My next novel is called The Wizard in his Keep. It is about three kids who are orphaned by a car wreck, then rescued by a family friend. Their weird “Uncle” Milt Morgan has been helping to create a virtual-reality computer game called The Legend of Hoodwink. He takes them to live inside the game world. And there they discover that things have gone terribly wrong for the computer game and the company that designed it. And it’s possible that the game has been contaminated with real magic somehow. And there may no longer be any way out of the game ever again.
This book may well be my own Mystery of Edwin Drood (the last, unfinished book by Charles Dickens.) It is somehow perfect, then, that this novel was inspired by The Old Curiosity Shop, and has many Dickens references in it.
































Up and Down, Good and Bad
I am in quarantine because of my son’s COVID-positive status, so naturally I am hyper-sensitive to the possibility that I could get the virus and die in just a few days. This morning I woke up to a cough, headache, and sinus drainage that immediately set off alarm bells. Time to start living my last days on Earth…. again.

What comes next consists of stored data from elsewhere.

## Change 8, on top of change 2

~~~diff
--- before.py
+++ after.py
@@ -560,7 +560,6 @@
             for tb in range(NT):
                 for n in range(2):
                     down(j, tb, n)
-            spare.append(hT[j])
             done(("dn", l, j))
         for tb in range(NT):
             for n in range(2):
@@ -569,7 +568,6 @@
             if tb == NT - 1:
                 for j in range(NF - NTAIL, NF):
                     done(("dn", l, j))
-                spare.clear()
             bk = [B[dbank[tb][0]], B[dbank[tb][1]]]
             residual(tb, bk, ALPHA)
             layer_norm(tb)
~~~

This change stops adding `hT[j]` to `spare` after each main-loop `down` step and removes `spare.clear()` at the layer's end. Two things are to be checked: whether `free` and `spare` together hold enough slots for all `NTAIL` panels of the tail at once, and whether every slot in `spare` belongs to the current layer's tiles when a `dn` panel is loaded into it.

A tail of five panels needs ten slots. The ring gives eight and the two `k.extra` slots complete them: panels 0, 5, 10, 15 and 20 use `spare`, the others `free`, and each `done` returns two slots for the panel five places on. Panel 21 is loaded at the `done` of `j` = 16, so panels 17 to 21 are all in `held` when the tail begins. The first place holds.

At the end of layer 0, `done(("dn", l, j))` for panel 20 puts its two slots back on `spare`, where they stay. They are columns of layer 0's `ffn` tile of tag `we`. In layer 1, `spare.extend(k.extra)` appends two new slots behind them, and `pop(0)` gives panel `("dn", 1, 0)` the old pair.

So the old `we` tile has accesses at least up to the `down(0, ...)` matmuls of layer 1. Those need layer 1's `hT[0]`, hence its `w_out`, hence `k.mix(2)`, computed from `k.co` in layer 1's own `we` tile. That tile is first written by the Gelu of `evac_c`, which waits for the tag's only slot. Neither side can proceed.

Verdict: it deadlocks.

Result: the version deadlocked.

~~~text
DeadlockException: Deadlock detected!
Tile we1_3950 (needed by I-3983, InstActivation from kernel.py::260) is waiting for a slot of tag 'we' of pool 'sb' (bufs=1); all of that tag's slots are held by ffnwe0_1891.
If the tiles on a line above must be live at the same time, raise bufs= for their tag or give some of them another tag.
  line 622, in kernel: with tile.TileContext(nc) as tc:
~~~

But I have been thinking about canceling the Pubby subscription I bought before the free ten-day trial period ends tomorrow and they charge my bank account for the whole year. So, before calling an ambulance prematurely and setting the house in a panic, I checked Pubby. One of the two reviewers I thought were both going to stiff me on a review I had earned came through and posted a review. And it was a very literate and convincing five-star review. I was basically thrilled and felt vindicated enough that the other nagging worry felt better too.
So, then I took my temperature yet again and got 37.1 degrees Celsius. 37 C is, of course, normal, a fact that I had to look up and then convert to Fahrenheit myself just to be sure. So, I have not had a single instance of fever since long before the quarantine began. And, I was also able to discern that these are the exact same symptoms I had at the end of June that made me go get a COVID test that proved I was negative for the virus after the doctor assured me that taking the test was only a precaution, and I didn’t really have coronavirus symptoms. I still have medication for the allergic reaction I had last time, I remembered trying to do the same clean-up yesterday that I had done the first time I had that reaction.

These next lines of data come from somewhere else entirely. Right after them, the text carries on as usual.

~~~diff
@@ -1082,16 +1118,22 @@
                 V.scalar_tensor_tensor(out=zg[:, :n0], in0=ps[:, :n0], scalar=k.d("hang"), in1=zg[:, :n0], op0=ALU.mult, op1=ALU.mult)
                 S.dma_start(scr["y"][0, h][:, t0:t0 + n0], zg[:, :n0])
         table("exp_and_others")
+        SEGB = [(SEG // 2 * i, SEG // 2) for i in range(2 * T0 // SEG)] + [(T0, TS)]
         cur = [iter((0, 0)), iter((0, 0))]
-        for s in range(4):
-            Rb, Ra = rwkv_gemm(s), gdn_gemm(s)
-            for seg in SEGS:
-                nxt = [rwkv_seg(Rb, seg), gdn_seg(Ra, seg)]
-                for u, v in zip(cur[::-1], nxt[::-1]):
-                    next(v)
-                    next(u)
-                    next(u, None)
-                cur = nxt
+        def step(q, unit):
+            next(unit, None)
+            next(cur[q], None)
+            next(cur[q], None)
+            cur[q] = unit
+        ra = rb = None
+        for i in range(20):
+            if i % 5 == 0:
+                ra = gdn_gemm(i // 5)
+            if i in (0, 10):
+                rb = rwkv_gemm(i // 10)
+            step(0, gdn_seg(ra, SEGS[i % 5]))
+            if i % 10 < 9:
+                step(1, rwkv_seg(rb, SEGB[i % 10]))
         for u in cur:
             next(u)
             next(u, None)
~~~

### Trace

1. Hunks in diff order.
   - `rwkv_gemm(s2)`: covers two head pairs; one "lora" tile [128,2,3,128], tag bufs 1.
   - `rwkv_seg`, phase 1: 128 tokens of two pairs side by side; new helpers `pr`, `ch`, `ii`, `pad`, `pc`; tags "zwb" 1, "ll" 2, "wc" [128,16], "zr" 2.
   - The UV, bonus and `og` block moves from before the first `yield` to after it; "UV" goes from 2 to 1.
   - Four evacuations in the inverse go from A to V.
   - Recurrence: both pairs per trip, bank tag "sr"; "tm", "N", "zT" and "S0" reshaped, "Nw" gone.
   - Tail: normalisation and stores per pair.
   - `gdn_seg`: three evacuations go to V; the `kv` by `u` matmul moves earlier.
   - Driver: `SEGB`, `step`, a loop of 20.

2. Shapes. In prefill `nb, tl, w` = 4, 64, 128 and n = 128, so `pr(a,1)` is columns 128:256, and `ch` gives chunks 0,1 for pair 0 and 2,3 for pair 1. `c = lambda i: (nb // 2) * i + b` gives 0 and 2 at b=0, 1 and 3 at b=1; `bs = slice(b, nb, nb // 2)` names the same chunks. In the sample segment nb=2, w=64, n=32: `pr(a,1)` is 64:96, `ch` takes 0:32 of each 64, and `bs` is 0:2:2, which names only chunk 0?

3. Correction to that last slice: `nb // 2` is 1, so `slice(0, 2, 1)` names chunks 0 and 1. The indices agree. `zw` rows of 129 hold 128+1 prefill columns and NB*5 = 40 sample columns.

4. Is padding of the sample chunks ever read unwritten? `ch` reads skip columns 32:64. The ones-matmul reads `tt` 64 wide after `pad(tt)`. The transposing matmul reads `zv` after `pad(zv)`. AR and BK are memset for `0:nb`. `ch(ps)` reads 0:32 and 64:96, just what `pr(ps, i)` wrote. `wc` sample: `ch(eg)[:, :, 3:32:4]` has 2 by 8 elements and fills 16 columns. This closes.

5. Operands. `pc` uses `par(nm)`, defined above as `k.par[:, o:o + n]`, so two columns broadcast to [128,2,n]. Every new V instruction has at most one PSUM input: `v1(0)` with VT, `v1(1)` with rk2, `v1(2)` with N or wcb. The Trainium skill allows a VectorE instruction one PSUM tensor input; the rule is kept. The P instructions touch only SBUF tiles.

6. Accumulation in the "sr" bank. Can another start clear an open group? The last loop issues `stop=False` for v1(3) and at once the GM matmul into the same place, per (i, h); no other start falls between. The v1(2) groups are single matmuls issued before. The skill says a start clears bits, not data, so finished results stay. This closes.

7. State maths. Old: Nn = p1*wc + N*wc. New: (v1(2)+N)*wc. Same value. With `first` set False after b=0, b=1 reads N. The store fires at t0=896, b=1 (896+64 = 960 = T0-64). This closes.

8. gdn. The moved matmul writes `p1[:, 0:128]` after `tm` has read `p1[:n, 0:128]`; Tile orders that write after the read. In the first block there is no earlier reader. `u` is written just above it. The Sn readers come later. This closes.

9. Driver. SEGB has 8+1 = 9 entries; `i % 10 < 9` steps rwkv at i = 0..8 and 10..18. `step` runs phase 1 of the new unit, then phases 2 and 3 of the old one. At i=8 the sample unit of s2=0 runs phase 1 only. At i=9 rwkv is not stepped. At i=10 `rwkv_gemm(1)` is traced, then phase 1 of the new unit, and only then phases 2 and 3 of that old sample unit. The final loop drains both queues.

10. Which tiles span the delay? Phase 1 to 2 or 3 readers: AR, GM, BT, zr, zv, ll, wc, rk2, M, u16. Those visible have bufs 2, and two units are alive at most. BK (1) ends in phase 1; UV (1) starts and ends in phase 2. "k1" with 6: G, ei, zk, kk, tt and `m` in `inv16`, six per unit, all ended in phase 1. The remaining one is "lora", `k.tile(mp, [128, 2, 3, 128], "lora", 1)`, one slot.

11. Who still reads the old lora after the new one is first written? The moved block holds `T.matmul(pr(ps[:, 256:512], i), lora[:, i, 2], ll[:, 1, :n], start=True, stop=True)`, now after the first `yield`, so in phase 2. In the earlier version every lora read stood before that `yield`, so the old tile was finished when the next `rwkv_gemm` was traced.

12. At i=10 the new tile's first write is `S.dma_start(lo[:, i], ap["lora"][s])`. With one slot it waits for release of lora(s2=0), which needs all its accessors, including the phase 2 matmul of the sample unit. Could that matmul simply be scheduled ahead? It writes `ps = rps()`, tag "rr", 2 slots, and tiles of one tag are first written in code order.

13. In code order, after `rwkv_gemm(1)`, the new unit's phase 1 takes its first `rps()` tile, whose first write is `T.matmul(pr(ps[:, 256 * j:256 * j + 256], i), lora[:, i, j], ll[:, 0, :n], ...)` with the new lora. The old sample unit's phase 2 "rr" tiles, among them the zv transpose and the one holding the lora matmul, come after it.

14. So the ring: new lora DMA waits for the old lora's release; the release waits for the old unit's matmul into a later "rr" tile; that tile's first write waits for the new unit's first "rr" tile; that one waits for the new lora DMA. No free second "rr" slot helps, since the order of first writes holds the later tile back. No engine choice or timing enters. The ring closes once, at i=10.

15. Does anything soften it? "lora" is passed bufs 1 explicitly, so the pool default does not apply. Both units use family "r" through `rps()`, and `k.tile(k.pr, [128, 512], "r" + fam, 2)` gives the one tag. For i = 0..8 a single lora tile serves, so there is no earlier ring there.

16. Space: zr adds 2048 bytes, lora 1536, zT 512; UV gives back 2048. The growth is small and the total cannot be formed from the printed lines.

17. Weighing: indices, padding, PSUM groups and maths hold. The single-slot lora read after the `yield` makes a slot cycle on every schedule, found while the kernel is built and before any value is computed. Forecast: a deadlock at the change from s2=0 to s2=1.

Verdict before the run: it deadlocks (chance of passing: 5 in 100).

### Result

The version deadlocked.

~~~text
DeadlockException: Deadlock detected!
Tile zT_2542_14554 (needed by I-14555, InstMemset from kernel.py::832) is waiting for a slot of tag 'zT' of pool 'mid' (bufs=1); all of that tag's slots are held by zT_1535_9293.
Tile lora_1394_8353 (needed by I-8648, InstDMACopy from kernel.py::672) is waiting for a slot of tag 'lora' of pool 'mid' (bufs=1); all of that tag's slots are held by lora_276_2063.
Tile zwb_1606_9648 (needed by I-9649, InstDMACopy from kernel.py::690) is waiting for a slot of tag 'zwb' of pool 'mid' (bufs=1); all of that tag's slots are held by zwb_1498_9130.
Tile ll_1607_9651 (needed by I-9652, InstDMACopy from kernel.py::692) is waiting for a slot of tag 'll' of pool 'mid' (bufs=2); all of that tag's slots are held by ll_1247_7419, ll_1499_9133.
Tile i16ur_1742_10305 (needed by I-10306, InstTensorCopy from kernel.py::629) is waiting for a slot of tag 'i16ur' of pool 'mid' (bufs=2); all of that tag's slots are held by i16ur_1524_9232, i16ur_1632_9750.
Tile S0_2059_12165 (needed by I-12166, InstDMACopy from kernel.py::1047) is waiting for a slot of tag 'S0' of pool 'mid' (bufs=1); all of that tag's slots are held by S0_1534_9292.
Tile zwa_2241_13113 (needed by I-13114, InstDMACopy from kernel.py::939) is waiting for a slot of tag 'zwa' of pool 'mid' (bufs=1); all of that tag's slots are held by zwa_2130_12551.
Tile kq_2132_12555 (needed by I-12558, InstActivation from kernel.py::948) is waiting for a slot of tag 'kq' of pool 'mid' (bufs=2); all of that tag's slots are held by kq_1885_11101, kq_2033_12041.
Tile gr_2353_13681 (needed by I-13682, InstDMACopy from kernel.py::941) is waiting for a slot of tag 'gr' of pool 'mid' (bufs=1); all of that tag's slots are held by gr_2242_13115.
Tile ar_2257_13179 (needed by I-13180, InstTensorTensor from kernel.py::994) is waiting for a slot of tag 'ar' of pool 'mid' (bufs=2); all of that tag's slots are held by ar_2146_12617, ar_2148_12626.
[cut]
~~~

Since we are on a watch for severe symptoms anyway, I decided to wait until I have a fever or shortness of breath. Exactly what the doctor would tell me to do anyway with the situation whether a test came back positive or negative. I am saving money for the doctor’s phone-call consultation, and saving myself another long trip and long wait in a long, long line. Especially when I don’t feel well enough to drive, and don’t want to risk a healthy family member to drive me. So, while I am sealed in my room waiting to die, I will continue to write and read and try to get more books reviewed. This may be my last day alive. But I am happy and the world looks good even though the Republican National Fear-fest continues to threaten a Trump-family dictatorship.
Oh, and I am continuing to scan artworks as my scanner has temporarily forgotten once again how much it hates me after tax time.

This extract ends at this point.